Mit Bescheid vom 3. Juni 2006 hat die Antragsgegnerin den Widerspruch des Antragstellers zurückgewiesen. In den Gründen des Bescheides heißt es unter anderem, die Tätigkeit als flugmedizinischer Sachverständiger stelle kein dem Grundrechtsschutz des Art. 12 Abs. 1 GG unterfallendes eigenständiges Berufsbild dar. Im Hinblick auf die in Rede stehende Altersgrenze für flugmedizinische Sachverständige sei zu berücksichtigen, dass auch eine kassenärztliche Zulassung gemäß § 95 Abs. 7 Satz 3 SGB V mit diesem Alter ende, so dass es dann an einer kassenärztlichen Praxis und der durch diese gewährleisteten ständigen Aktualisierung der praktischen ärztlichen Fähigkeiten und medizinischen Kenntnisse als Basis für eine Tätigkeit als flugmedizinischer Sachverständiger fehle.

Mit Zwischenbeschluss vom 25. Juli 2006 hat der Senat die Antragsgegnerin verpflichtet, die Tätigkeit des Antragstellers als flugmedizinischer Sachverständiger bis zu einer endgültigen Entscheidung über die Beschwerde unter der Voraussetzung weiter zu dulden, dass der Antragsteller - abgesehen von der in § 24 e Abs. 6 Satz 2 LuftVZO normierten Altersgrenze - alle Anforderungen für die Tätigkeit als flugmedizinischer Sachverständiger für die Erteilung von Tauglichkeitszeugnissen der Klasse 1 erfülle. Der Senat hat sich zu dieser Zwischenregelung veranlasst gesehen, weil bereits durch den für die Durchführung des Beschwerdeverfahrens weiterhin erforderlichen Zeitaufwand der Tätigkeit des Antragstellers als flugmedizinischer Sachverständiger die Grundlage hätte entzogen werden können.

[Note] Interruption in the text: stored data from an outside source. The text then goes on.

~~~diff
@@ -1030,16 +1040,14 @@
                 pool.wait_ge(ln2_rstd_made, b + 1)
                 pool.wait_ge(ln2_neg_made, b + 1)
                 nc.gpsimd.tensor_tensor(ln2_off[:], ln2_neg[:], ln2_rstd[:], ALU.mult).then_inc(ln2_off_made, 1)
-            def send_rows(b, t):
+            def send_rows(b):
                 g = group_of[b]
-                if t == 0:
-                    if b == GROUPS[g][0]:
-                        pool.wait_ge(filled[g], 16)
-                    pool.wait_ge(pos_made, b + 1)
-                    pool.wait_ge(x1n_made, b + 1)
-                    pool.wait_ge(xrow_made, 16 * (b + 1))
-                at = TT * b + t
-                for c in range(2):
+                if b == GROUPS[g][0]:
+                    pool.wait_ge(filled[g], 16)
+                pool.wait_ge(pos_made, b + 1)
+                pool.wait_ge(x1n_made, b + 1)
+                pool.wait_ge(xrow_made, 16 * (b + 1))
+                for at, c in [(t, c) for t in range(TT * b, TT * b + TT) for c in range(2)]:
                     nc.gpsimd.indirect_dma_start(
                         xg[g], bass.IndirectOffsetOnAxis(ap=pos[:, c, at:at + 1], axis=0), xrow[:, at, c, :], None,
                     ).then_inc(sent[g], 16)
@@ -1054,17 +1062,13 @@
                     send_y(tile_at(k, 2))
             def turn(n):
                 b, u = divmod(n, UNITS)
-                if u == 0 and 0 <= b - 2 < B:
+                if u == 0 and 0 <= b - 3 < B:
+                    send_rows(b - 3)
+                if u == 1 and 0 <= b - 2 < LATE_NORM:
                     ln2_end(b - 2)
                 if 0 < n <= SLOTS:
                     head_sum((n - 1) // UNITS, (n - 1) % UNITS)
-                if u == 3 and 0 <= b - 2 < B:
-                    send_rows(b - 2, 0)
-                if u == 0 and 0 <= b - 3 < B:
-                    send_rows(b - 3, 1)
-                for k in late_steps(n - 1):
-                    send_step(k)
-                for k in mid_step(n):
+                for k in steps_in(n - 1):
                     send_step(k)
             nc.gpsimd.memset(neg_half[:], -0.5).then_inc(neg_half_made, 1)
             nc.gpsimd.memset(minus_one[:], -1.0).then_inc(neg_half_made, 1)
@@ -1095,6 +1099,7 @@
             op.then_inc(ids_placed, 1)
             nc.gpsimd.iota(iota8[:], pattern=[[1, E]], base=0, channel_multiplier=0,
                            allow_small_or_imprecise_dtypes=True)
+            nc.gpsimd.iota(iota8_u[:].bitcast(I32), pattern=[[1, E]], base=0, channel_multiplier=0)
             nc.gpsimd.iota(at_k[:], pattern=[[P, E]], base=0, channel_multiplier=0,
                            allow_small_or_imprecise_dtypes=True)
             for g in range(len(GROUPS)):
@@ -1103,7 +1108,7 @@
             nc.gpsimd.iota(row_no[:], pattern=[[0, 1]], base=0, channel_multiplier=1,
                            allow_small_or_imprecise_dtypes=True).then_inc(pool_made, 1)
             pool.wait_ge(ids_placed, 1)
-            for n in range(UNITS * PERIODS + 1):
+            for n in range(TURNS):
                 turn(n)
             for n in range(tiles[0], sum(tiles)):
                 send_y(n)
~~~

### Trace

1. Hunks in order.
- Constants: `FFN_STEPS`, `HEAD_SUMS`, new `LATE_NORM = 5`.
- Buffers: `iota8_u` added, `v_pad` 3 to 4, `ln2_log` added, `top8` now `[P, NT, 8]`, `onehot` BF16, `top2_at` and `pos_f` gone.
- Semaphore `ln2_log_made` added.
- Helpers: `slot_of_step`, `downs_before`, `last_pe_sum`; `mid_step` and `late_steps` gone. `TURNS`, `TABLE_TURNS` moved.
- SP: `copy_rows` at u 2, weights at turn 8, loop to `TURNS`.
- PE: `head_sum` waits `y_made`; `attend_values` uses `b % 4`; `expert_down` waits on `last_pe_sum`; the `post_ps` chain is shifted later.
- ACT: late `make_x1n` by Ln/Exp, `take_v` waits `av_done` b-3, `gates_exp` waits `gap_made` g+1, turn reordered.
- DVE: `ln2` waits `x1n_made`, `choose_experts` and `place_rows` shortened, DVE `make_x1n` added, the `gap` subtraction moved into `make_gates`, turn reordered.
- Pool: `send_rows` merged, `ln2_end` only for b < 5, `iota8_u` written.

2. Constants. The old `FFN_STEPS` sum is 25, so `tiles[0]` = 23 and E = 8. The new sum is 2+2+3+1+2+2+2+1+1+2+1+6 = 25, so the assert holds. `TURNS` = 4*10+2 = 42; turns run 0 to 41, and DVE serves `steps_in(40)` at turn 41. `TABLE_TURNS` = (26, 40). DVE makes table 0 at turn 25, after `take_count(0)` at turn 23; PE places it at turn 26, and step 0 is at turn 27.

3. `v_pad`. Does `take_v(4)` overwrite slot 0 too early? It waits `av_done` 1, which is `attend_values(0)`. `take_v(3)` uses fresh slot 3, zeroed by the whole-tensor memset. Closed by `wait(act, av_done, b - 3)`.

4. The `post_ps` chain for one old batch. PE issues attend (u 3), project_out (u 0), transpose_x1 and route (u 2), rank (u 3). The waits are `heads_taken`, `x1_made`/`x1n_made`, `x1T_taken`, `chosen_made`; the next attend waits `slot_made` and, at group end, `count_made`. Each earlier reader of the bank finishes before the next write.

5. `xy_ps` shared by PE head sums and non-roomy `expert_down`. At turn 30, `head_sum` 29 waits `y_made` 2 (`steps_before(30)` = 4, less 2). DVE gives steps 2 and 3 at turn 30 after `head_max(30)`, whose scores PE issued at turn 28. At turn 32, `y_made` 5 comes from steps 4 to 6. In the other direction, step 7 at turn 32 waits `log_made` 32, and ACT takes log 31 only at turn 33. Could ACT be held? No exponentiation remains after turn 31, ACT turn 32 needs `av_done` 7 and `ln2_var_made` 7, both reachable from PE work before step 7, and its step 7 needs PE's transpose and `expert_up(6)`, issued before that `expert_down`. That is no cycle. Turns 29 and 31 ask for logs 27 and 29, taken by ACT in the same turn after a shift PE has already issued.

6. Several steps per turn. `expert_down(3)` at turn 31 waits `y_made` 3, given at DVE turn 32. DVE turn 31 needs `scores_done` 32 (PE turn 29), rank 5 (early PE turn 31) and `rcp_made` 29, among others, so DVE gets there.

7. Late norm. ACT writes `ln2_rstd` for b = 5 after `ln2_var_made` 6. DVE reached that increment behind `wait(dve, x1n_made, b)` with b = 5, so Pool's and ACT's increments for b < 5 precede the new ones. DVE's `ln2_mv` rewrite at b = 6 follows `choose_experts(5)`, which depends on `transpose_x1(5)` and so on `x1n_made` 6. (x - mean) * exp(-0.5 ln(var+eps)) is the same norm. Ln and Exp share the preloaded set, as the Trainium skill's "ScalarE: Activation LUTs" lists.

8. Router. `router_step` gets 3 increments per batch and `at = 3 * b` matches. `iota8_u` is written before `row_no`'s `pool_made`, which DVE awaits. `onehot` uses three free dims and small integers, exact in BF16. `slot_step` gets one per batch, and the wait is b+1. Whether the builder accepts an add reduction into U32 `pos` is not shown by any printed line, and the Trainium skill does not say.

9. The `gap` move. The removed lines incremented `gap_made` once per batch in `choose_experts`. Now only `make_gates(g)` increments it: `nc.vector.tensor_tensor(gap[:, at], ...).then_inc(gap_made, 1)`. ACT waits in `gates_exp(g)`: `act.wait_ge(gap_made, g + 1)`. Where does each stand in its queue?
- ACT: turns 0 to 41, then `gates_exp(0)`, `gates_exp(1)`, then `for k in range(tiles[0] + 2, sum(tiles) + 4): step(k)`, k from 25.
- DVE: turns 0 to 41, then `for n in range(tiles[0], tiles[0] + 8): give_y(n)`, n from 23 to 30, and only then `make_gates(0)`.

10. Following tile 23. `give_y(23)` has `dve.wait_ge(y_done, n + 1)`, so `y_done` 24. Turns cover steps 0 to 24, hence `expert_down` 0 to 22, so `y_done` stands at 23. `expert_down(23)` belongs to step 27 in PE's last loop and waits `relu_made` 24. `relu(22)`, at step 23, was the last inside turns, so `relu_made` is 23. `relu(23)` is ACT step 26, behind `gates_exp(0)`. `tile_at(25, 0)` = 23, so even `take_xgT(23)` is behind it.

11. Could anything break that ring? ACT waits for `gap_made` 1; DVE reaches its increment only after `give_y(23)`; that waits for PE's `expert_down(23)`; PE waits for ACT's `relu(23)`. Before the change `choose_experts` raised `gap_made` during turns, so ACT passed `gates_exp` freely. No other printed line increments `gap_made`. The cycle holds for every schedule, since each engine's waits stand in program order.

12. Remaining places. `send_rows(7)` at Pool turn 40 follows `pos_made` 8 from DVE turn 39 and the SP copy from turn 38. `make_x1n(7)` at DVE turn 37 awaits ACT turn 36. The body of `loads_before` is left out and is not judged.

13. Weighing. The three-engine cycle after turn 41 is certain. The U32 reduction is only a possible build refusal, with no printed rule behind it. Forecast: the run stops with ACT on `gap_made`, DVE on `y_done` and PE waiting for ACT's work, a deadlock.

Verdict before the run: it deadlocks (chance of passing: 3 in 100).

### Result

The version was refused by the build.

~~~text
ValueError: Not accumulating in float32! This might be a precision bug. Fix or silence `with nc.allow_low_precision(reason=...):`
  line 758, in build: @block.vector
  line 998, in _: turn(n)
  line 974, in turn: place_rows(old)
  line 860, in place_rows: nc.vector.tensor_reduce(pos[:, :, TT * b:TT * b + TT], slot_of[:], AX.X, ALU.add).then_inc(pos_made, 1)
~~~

Am 2. August 2006 hat der Antragsteller gegen den am 5. Juli 2006 zugestellten Widerspruchsbescheid der Antragsgegnerin bei dem Verwaltungsgericht Klage erhoben. Das Verwaltungsgericht hat in dem Klageverfahren noch keine Entscheidung getroffen.

II.

Die zulässige Beschwerde bleibt in der Sache ohne Erfolg. Dementsprechend kommt der vorläufigen Regelung, die der Senat mit seinem Zwischenbeschluss vom 25. Juli 2006 zur Ermöglichung einer vorläufigen weiteren Tätigkeit des Antragstellers als flugmedizinischerer Sachverständiger bis zu einer Entscheidung über die Beschwerde in dem Verfahren des einstweiligen Rechtsschutzes getroffen hat, eine Wirkung nicht mehr zu.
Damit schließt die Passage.